Professor Rudi Klein on the Prompt Payment Code
The Prompt Payment Code was meant to improve all-important cashflow for businesses. But after the suspension and removal of several high-profile signatories, Rudi Klein says it’s been about as useful as a chocolate hot water bottle
The Prompt Payment Code (PPC) is operated by the Chartered Institute of Credit Management on behalf of the Department for Business in London (BEIS). There is a commitment in the PPC that says its signatories must pay 95% of all invoices within 60 days. It is now more than ten years old and, after all this time, it has suddenly come to life.
Why, one might ask, didn’t the Chartered Institute or UK Government take such action years ago? In July 2017, Carillion signed up to the PPC while taking upwards of 120 days to pay its supply chain. At that time, it seemed to be acceptable to take as long as one wanted to discharge payment provided it was made on time (in Carillion’s case, on the 120th day).
Who has been kicked off and suspended?
The first tranche of disciplinary action happened in April, when eight large construction businesses were among 17 firms either suspended or removed from the PPC.
Suspended companies were required to produce action plans to demonstrate that they would change their ways by ensuring invoices would be discharged within 60 days.
In July, 18 more firms were penalised for late payment, including construction companies Ferrovial Agroman, Galliford Try and Alun Griffiths, a large Welsh-based company.
Payment reporting regulations
The Reporting on Payment Practices and Performance Regulations 2017 now impose a statutory duty on large companies to report publicly on their payment policies and practices.
Large companies are those that have exceeded two of the following three thresholds in their last two preceding financial years:
£36 million annual turnover
£18 million balance sheet total
250 employees.
These regulations apply to financial years beginning on or after 6 April 2017. Reports have to be submitted within 30 days of each six-month period within a company’s financial year and they must include:
average number of days to pay suppliers from the date of receipt
of invoice or payment application percentage of payments paid in 30 days or less, between 31 and 60 days and in 61 days or longer
percentage of payments not discharged within the agreed terms.
A UK Government website has been set up to display the data. The availability of this information has now prompted the Chartered Institute of Credit Management to check whether the PPC’s signatories are all paying within 60 days.
So, how useful is the PPC?
The short answer is: As useful as a chocolate hot water bottle. But let’s answer the question in full by asking another question: Has it shortened payment times in the ten years of its existence?
The answer must surely be a resounding no. In fact, payment performance has worsened over that period and is still showing no signs of long-term improvement.
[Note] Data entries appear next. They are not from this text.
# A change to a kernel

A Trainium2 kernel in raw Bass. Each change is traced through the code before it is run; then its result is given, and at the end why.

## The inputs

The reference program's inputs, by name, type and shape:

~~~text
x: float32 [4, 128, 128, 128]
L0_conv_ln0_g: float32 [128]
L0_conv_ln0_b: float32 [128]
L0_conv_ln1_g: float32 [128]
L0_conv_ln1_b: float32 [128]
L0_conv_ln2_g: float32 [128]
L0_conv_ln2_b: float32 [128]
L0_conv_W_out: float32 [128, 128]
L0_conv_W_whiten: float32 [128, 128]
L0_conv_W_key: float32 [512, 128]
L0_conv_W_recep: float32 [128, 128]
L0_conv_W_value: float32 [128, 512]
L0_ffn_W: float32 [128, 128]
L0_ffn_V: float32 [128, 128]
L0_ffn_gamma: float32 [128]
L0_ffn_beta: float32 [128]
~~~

Research published by SEC Group Scotland in May this year, based on a survey of firms including SELECT Member businesses, revealed that almost half of payments to 45% of subcontractors on public sector works were late, with 85% of firms on public sector contracts not receiving any payment within 30 days.
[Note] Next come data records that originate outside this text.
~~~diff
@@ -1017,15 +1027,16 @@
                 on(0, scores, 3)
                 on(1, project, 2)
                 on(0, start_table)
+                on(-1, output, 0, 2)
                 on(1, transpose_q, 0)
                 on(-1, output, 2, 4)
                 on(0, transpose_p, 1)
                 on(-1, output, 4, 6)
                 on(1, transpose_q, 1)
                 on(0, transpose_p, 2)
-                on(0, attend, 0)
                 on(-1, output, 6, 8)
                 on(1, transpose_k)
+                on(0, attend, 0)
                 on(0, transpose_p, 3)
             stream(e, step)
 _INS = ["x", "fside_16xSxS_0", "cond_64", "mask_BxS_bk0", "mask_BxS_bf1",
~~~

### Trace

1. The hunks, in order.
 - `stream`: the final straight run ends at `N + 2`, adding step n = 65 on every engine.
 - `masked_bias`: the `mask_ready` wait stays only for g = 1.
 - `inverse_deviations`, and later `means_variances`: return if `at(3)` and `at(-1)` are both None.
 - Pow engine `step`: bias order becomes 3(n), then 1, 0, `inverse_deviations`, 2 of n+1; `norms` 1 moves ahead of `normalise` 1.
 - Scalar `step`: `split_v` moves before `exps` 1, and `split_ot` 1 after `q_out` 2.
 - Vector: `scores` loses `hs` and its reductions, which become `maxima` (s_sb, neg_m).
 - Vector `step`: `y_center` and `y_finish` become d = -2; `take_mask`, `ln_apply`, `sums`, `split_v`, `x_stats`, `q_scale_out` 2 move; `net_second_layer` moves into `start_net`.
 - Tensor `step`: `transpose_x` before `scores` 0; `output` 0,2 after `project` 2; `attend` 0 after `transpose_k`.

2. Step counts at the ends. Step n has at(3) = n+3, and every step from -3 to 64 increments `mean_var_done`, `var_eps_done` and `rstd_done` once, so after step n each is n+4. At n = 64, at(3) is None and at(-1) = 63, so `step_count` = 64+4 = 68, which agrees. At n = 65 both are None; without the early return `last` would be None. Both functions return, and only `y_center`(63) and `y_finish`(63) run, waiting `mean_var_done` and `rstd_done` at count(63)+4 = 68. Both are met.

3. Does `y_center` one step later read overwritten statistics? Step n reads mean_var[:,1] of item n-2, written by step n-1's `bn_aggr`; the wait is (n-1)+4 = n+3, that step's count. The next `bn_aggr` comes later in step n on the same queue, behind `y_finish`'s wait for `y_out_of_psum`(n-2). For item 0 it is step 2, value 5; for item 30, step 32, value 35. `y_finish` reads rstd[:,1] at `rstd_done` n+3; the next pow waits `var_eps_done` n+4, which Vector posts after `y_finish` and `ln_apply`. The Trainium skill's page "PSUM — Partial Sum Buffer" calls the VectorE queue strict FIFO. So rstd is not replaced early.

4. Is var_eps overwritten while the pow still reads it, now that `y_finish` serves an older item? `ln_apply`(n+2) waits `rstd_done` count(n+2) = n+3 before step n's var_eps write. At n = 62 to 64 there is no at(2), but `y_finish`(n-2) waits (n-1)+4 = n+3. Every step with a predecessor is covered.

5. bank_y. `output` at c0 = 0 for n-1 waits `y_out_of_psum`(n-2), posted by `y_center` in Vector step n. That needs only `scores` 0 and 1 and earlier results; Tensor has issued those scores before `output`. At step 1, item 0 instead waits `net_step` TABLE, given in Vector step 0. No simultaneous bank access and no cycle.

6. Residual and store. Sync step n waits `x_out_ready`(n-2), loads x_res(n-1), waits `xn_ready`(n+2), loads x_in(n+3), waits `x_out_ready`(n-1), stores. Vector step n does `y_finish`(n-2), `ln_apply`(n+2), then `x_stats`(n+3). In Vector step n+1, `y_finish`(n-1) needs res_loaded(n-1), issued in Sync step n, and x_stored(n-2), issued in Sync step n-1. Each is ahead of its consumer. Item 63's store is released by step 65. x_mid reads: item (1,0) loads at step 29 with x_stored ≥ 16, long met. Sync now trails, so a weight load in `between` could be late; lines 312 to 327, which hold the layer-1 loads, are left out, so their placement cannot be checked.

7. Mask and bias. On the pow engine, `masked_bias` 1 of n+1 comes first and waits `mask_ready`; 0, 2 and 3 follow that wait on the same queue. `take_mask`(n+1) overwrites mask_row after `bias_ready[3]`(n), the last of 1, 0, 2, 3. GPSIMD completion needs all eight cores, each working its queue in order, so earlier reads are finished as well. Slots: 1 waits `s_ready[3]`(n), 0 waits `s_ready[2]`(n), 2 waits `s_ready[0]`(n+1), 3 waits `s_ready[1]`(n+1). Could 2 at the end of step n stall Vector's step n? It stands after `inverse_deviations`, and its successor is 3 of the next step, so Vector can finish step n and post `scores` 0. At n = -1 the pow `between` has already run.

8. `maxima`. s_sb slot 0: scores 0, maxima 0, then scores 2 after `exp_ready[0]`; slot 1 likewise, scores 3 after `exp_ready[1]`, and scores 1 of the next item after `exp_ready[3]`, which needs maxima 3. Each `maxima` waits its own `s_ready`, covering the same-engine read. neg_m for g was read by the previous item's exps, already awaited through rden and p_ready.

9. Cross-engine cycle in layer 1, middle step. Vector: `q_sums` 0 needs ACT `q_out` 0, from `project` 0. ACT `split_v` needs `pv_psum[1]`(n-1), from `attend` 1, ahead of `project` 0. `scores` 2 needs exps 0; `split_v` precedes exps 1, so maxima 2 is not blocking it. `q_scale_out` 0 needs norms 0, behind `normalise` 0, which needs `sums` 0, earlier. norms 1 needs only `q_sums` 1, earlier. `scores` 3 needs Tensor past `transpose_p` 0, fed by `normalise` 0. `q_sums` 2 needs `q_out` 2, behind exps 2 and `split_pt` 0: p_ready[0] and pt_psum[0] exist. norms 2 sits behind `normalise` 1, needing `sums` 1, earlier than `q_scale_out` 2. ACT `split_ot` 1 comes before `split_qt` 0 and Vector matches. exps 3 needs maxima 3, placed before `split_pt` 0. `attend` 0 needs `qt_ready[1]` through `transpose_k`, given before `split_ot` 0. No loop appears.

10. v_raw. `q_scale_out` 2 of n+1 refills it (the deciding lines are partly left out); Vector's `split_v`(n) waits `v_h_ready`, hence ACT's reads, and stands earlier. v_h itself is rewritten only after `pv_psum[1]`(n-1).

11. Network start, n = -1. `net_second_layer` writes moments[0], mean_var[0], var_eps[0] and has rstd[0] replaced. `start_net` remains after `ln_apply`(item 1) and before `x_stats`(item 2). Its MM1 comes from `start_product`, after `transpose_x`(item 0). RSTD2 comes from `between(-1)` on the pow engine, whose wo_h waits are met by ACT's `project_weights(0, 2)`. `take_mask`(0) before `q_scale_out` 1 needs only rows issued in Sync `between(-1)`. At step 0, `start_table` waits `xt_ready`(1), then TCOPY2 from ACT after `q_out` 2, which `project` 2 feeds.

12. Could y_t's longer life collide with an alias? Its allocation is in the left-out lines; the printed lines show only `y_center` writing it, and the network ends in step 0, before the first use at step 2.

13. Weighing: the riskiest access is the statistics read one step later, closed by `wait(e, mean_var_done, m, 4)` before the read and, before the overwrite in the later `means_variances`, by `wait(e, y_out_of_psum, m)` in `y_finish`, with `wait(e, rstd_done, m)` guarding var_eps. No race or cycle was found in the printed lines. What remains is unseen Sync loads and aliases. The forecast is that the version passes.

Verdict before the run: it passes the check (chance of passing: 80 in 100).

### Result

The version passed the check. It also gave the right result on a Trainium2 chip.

Release of retention monies takes longer and longer, and the PPC doesn’t deal with the other major type of abuse, which is the failure to pay the correct amount. Time and time again, small businesses suffer shortfalls in their payments, with the only remedy costly adjudication.
The only thing that can be said about the PPC is that, in suspending or expelling signatories, it is finally applying some pressure on the large companies to change their ways. But, so far, only Costain has been re-admitted as a signatory.
It will be interesting to see whether or not other suspended firms will be successful in improving their payment performance. I suspect many will not bother unless there are consequences for not being a signatory.
Consequences of not being a signatory
The problem has always been that there’s no incentive to be a signatory to the PPC, and generally clients don’t care if a main contractor is signed up or not. This may change if the UK Government sticks to implementing its threat to exclude from bidding main contractors who haven’t paid their subcontractors within 60 days on 95% of their invoices, although this percentage is now reduced to 75%.
But this policy appears to be at odds with the statutory duty imposed on UK Government procurers to ensure that there are 30-day payment clauses in all subcontracts.
I reserve judgment on whether this policy will have a significant impact but, for the moment, the PPC is still as useful as that proverbial hot water bottle. However, this could change if the Small Business Commissioner is given the power to penalise late payers.
Relevance to Scotland
The PPC has never had much traction in Scotland, and a voluntary code will never make any difference. There are only two measures that will have an impact – project bank accounts (PBAs) and protection of retention monies.
PBAs prevent monies passing through different pockets; clients make payment to a ring-fenced bank account from which all project participants are paid. The ambition must be to mandate the use of PBAs for all construction works in Scotland.
The Scottish Government is currently considering reform of the retentions system and SELECT and SEC Group Scotland continue to apply pressure for laws to protect retentions by insisting they are deposited in a trust.